Items from a data source

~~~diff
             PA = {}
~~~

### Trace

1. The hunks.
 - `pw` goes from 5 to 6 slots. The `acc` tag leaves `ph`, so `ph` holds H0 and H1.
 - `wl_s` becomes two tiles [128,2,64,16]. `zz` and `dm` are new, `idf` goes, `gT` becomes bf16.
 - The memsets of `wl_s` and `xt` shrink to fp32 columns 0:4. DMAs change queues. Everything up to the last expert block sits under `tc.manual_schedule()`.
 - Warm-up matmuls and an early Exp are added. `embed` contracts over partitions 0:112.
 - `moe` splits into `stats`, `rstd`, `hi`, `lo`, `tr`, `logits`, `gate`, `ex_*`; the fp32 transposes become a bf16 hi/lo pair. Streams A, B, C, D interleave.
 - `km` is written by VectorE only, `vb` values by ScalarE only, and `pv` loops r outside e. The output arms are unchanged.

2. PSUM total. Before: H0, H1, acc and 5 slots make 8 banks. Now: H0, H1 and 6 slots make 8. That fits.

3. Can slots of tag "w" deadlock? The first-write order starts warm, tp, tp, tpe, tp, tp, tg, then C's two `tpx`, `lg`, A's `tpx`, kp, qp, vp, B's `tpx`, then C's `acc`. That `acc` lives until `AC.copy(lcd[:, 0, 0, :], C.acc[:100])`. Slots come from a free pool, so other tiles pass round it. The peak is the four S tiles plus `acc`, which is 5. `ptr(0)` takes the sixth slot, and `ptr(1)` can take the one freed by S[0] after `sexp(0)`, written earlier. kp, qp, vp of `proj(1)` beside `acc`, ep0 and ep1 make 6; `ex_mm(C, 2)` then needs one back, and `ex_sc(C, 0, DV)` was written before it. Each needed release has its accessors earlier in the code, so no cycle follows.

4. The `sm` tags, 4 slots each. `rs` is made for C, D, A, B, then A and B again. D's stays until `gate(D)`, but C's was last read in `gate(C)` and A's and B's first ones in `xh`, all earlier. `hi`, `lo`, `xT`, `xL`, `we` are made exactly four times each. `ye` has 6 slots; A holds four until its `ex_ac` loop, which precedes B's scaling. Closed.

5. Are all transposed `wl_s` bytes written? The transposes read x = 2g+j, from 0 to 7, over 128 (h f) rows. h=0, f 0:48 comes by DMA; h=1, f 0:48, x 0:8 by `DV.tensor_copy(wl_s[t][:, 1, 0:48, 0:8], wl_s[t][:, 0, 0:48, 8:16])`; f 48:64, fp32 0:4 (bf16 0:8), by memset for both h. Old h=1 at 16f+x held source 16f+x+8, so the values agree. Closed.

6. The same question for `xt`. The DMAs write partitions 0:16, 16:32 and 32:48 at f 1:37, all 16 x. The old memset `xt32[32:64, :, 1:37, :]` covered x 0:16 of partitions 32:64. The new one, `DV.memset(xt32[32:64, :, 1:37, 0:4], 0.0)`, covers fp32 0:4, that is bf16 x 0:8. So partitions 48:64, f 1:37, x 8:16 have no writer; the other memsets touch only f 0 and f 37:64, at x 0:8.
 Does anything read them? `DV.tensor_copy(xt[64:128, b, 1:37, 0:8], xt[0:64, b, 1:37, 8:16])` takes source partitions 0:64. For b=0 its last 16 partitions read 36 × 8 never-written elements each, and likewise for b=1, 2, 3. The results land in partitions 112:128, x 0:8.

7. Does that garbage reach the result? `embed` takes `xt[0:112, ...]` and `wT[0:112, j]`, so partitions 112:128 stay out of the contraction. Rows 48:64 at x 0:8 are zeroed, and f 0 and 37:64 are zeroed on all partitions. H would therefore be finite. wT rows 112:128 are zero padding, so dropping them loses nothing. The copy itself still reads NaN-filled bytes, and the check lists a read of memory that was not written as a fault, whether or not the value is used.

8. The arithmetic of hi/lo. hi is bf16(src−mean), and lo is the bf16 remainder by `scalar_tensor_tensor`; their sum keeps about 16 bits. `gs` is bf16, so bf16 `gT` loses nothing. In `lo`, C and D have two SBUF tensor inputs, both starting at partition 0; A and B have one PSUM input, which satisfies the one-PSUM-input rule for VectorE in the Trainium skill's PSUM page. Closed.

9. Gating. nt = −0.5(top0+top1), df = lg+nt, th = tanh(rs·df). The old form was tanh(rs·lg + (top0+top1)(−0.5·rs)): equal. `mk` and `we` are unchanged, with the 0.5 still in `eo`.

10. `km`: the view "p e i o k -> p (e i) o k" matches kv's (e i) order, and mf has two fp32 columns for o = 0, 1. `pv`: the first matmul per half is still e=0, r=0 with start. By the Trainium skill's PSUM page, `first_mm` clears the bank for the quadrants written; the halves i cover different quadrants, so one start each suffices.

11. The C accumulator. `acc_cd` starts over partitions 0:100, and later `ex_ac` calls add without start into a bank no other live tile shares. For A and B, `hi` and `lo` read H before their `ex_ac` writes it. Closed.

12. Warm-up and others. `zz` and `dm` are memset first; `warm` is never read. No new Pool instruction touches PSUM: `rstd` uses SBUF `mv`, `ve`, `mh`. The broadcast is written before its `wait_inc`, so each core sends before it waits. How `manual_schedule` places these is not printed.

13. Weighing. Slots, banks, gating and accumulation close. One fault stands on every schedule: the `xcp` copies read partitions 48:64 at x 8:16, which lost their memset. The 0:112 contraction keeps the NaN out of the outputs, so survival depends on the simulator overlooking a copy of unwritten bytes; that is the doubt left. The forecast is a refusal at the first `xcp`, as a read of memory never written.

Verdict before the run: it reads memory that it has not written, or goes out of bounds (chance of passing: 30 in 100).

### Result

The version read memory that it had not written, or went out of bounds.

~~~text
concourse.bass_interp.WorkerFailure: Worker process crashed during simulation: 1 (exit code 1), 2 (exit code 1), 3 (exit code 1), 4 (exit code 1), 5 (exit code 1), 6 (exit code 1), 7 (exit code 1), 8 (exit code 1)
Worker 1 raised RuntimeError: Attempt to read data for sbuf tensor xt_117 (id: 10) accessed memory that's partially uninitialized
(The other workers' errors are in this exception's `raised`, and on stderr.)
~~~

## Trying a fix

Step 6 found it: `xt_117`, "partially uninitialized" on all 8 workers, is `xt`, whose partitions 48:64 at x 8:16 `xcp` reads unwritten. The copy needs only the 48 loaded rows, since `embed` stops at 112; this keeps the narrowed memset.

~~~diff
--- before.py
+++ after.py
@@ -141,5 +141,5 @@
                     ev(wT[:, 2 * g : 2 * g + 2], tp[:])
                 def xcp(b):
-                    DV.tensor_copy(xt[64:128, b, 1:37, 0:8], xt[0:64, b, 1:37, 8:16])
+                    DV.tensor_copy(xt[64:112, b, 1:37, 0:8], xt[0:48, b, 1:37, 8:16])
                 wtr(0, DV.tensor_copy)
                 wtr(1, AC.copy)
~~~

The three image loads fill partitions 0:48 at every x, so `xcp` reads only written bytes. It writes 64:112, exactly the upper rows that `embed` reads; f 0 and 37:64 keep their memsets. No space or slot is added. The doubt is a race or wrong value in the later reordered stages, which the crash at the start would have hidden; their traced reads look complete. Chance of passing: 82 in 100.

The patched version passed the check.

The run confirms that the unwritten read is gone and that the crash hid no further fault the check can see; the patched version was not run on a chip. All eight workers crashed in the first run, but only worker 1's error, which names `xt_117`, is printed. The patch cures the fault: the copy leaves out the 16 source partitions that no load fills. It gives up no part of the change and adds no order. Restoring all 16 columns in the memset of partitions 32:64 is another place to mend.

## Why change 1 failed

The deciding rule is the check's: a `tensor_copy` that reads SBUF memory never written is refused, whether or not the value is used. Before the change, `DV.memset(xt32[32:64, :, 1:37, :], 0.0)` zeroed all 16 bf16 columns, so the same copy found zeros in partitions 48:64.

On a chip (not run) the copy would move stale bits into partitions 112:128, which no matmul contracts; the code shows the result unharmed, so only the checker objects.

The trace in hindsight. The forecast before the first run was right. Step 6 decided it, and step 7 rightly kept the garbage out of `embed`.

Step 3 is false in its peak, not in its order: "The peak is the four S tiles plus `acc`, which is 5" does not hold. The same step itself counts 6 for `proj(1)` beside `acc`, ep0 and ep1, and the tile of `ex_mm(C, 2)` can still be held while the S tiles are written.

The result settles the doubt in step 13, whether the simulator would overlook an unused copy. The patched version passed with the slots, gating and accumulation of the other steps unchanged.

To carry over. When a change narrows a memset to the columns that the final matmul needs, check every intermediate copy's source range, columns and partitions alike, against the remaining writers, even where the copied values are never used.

PROMPT →
Note each line of the entries that has "VectorE" in it, and copy those lines.

EXERCISE RESULT →
 - `km` is written by VectorE only, `vb` values by ScalarE only, and `pv` loops r outside e. The output arms are unchanged.
8. The arithmetic of hi/lo. hi is bf16(src−mean), and lo is the bf16 remainder by `scalar_tensor_tensor`; their sum keeps about 16 bits. `gs` is bf16, so bf16 `gT` loses nothing. In `lo`, C and D have two SBUF tensor inputs, both starting at partition 0; A and B have one PSUM input, which satisfies the one-PSUM-input rule for VectorE in the Trainium skill's PSUM page. Closed.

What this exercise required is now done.